#### [About this task]
The lines to find are those in the entries that hold the word "tenths"; copy every one of them.

(Recorded data)
--
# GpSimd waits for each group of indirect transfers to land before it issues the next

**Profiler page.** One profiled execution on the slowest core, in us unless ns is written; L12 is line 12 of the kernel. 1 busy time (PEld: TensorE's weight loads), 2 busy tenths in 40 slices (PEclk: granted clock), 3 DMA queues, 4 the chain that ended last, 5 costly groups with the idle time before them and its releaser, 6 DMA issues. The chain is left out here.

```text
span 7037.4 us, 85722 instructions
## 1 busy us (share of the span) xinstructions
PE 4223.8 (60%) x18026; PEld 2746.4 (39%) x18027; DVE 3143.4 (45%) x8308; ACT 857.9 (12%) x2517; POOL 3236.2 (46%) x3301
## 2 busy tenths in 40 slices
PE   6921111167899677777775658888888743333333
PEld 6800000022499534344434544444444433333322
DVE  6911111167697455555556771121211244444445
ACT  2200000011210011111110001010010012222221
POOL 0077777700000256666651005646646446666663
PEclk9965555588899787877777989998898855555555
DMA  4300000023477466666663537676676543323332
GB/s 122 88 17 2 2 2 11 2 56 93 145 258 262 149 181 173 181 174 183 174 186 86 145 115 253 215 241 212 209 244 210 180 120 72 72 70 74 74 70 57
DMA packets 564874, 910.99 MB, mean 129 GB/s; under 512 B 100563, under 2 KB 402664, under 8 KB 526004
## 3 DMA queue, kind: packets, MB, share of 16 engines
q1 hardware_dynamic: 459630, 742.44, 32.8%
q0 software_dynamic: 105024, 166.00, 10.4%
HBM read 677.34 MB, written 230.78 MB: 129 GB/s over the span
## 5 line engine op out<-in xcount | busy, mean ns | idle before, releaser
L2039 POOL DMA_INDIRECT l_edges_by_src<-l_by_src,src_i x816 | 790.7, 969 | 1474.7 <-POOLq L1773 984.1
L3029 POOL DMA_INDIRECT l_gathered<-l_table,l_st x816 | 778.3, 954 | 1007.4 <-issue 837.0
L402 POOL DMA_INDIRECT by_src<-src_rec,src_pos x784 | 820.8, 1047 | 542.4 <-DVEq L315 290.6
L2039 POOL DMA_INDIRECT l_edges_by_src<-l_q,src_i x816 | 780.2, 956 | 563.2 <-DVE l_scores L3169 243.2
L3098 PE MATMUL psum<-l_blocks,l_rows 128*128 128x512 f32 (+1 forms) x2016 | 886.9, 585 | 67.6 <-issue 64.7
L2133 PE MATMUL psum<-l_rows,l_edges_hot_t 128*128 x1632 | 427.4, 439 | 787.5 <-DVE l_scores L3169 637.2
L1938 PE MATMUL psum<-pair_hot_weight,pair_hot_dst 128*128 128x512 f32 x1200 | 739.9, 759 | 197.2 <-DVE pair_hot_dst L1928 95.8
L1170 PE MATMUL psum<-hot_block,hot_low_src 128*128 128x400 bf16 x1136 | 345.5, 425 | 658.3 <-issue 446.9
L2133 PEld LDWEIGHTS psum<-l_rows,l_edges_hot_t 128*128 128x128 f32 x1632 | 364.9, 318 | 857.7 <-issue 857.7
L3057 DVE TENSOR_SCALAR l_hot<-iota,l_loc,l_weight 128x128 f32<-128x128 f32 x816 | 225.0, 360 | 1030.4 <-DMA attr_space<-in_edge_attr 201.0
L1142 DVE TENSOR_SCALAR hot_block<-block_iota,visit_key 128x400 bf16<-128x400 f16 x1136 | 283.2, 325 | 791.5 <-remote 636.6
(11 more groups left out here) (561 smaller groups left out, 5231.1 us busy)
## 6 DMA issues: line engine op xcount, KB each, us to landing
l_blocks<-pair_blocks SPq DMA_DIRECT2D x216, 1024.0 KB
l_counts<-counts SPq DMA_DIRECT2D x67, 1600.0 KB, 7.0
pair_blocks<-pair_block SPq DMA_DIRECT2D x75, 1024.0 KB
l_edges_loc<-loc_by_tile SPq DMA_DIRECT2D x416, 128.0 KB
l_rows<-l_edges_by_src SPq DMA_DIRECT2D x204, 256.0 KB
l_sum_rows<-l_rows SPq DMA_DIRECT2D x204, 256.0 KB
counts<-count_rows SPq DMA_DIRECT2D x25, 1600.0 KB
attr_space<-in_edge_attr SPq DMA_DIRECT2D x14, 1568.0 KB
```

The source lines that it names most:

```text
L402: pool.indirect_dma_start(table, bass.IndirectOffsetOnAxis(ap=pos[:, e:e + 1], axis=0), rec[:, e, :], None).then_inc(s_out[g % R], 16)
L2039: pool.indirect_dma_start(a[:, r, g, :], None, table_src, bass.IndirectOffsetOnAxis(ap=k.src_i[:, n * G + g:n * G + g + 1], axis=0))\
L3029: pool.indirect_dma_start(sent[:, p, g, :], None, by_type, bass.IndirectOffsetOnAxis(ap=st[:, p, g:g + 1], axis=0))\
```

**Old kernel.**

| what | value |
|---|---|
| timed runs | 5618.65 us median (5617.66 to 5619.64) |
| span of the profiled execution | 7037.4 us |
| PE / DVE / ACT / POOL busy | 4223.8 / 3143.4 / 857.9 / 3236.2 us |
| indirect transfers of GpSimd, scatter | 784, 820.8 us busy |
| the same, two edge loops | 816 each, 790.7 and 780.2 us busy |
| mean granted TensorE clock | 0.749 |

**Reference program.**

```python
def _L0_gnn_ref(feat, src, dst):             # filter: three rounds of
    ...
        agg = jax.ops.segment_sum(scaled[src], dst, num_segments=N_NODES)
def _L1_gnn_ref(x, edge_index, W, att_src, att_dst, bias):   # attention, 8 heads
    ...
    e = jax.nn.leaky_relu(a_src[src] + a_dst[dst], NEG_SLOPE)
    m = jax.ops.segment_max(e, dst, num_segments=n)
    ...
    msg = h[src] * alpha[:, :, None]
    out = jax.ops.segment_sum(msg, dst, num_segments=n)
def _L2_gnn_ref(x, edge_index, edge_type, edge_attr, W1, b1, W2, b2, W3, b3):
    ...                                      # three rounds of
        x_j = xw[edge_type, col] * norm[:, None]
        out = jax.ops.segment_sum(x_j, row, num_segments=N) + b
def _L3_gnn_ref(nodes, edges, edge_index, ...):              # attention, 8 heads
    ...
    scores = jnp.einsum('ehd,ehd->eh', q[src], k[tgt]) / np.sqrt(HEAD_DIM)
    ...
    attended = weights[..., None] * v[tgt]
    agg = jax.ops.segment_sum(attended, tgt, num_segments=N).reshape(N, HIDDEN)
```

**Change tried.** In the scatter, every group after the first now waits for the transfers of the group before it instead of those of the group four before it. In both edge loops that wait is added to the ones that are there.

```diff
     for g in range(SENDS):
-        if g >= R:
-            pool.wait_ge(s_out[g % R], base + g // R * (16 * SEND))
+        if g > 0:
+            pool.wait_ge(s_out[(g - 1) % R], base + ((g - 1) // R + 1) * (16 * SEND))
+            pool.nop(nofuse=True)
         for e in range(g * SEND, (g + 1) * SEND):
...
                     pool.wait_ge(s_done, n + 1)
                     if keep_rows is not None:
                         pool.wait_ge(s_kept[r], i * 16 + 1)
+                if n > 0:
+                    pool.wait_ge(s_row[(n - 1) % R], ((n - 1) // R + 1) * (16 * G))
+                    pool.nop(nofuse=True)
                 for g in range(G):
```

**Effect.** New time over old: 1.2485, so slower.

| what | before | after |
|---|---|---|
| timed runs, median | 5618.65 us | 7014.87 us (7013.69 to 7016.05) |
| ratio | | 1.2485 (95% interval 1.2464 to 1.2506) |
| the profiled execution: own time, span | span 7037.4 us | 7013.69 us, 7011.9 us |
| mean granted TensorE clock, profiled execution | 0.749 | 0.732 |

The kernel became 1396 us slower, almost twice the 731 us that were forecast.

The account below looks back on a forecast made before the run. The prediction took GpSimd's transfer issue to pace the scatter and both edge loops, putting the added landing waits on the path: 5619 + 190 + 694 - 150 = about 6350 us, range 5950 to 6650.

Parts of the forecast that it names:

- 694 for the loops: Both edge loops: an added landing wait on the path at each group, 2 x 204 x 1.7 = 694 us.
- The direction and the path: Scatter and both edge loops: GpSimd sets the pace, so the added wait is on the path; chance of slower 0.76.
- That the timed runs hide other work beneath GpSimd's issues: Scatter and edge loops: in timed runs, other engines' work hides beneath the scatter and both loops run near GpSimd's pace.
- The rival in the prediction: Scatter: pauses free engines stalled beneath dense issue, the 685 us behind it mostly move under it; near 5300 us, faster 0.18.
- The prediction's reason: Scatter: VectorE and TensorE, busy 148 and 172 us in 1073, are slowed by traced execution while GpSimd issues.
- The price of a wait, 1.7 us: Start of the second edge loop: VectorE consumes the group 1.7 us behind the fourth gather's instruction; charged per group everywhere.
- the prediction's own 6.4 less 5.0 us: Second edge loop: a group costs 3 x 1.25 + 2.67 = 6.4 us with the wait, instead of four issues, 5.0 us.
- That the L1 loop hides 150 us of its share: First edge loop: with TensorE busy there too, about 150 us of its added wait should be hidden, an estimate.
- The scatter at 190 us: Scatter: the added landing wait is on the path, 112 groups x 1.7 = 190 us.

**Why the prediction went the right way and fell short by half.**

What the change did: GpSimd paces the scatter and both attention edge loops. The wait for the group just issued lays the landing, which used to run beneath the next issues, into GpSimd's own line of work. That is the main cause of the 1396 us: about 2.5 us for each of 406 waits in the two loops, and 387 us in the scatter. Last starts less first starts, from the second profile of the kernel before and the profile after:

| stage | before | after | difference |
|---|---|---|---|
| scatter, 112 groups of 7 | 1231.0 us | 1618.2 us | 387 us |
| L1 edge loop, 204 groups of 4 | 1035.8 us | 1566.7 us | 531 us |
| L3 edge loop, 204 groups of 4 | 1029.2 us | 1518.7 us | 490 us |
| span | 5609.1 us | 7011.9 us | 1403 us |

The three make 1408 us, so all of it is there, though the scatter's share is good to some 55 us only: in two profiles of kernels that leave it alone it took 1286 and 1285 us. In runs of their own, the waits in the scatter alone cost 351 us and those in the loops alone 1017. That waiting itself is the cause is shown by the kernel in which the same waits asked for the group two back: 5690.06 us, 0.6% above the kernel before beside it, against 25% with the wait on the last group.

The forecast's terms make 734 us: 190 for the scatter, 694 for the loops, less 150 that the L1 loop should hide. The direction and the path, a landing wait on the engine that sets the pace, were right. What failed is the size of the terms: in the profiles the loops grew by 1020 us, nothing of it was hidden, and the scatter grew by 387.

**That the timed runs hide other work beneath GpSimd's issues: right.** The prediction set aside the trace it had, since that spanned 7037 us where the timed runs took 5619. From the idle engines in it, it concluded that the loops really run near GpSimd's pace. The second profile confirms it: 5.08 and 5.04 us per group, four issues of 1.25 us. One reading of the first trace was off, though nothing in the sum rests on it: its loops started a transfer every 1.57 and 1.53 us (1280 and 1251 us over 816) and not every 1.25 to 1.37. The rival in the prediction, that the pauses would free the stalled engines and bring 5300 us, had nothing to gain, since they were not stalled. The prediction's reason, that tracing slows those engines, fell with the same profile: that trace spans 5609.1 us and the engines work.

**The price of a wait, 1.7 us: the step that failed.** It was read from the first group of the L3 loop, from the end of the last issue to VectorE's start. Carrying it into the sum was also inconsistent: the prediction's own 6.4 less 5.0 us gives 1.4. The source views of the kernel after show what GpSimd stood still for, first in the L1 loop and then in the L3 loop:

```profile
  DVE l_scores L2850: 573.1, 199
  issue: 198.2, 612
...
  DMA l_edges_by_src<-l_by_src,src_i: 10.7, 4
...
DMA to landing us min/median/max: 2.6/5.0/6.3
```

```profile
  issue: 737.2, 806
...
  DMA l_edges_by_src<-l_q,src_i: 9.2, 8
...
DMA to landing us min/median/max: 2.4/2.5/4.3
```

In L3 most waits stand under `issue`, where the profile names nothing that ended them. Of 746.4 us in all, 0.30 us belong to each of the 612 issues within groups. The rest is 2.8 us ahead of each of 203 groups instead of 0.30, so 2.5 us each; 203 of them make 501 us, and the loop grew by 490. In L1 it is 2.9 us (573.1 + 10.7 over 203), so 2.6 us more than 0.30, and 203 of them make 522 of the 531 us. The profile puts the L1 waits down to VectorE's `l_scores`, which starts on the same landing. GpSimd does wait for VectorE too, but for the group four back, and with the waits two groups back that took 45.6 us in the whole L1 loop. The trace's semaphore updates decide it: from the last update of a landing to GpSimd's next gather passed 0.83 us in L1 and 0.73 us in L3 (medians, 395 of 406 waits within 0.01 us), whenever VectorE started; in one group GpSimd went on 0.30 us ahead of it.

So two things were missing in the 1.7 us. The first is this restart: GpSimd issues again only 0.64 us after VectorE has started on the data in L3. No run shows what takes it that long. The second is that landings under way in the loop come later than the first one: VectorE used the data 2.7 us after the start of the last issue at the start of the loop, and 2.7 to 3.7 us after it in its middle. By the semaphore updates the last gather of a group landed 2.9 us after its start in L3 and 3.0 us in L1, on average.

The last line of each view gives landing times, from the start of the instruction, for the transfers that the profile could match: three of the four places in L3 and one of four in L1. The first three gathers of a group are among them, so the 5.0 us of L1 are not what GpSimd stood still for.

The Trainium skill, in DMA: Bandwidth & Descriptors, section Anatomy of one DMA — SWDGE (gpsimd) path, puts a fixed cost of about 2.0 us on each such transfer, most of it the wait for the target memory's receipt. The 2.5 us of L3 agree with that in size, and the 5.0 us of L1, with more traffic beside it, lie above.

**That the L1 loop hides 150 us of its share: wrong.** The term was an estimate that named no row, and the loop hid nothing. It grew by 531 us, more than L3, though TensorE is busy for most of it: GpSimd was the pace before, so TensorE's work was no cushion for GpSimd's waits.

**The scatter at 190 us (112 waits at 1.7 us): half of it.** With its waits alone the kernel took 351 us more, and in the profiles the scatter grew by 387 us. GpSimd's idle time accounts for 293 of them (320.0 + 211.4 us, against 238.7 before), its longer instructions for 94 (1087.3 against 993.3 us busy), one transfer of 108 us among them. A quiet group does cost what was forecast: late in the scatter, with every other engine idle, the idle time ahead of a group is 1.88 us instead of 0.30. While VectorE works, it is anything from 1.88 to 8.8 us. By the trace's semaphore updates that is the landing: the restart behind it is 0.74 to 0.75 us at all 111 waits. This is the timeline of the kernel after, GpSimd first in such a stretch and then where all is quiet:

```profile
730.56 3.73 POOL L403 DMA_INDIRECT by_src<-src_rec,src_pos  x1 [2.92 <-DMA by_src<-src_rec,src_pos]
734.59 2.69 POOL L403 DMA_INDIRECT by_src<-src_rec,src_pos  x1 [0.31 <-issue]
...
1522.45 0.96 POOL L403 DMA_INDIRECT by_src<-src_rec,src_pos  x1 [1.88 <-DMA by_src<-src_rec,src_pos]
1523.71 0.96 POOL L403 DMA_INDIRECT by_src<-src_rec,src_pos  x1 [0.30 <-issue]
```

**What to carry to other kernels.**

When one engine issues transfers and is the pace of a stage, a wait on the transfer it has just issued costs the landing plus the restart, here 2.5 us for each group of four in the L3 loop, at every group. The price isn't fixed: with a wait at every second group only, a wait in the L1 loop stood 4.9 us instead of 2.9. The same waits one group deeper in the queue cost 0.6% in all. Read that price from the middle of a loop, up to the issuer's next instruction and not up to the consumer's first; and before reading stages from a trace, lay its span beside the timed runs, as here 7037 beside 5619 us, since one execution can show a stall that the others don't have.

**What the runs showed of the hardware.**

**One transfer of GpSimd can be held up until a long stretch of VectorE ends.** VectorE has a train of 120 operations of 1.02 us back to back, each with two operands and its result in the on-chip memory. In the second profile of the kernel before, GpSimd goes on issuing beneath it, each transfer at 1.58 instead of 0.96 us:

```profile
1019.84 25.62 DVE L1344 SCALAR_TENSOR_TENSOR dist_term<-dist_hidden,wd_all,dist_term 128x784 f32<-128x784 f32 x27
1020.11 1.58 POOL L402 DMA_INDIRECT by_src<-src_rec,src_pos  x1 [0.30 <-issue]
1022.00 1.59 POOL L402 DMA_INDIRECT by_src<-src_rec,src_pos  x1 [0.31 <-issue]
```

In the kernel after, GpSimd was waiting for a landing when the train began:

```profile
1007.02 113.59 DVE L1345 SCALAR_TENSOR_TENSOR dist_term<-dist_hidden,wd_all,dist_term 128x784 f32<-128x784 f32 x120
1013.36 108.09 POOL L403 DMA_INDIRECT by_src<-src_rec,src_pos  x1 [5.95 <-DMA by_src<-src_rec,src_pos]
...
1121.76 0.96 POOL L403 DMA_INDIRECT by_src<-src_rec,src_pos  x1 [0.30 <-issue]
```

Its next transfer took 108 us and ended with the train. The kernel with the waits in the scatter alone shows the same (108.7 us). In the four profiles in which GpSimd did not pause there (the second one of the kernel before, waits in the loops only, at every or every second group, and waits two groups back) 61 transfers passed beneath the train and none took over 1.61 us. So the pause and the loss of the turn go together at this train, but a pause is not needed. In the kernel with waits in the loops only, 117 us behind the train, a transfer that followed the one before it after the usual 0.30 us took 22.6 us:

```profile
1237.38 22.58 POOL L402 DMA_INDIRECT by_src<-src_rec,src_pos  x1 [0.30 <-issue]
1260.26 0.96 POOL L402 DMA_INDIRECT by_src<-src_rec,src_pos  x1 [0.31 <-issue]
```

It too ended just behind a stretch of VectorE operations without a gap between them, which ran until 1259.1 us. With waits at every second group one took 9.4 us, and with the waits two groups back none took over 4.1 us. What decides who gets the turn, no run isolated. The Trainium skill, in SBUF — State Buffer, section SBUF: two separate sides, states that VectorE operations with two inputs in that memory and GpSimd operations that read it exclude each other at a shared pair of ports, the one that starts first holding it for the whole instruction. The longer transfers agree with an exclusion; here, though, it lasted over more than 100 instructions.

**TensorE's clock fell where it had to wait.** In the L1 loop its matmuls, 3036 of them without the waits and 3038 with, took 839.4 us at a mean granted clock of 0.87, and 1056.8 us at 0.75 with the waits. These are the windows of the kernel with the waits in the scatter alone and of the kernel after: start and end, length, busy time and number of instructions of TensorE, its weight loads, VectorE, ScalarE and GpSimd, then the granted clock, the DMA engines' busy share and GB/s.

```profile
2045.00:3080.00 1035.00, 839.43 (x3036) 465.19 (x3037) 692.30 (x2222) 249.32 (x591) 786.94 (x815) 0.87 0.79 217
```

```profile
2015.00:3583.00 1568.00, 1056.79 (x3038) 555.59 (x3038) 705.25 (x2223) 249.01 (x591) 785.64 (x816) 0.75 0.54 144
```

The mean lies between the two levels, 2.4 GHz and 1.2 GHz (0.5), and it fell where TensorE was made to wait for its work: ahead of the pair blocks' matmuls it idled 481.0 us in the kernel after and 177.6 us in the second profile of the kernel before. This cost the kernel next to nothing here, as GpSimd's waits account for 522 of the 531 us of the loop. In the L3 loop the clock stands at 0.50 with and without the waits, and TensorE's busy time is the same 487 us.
--
#### [Response to this exercise]
**Profiler page.** One profiled execution on the slowest core, in us unless ns is written; L12 is line 12 of the kernel. 1 busy time (PEld: TensorE's weight loads), 2 busy tenths in 40 slices (PEclk: granted clock), 3 DMA queues, 4 the chain that ended last, 5 costly groups with the idle time before them and its releaser, 6 DMA issues. The chain is left out here.
## 2 busy tenths in 40 slices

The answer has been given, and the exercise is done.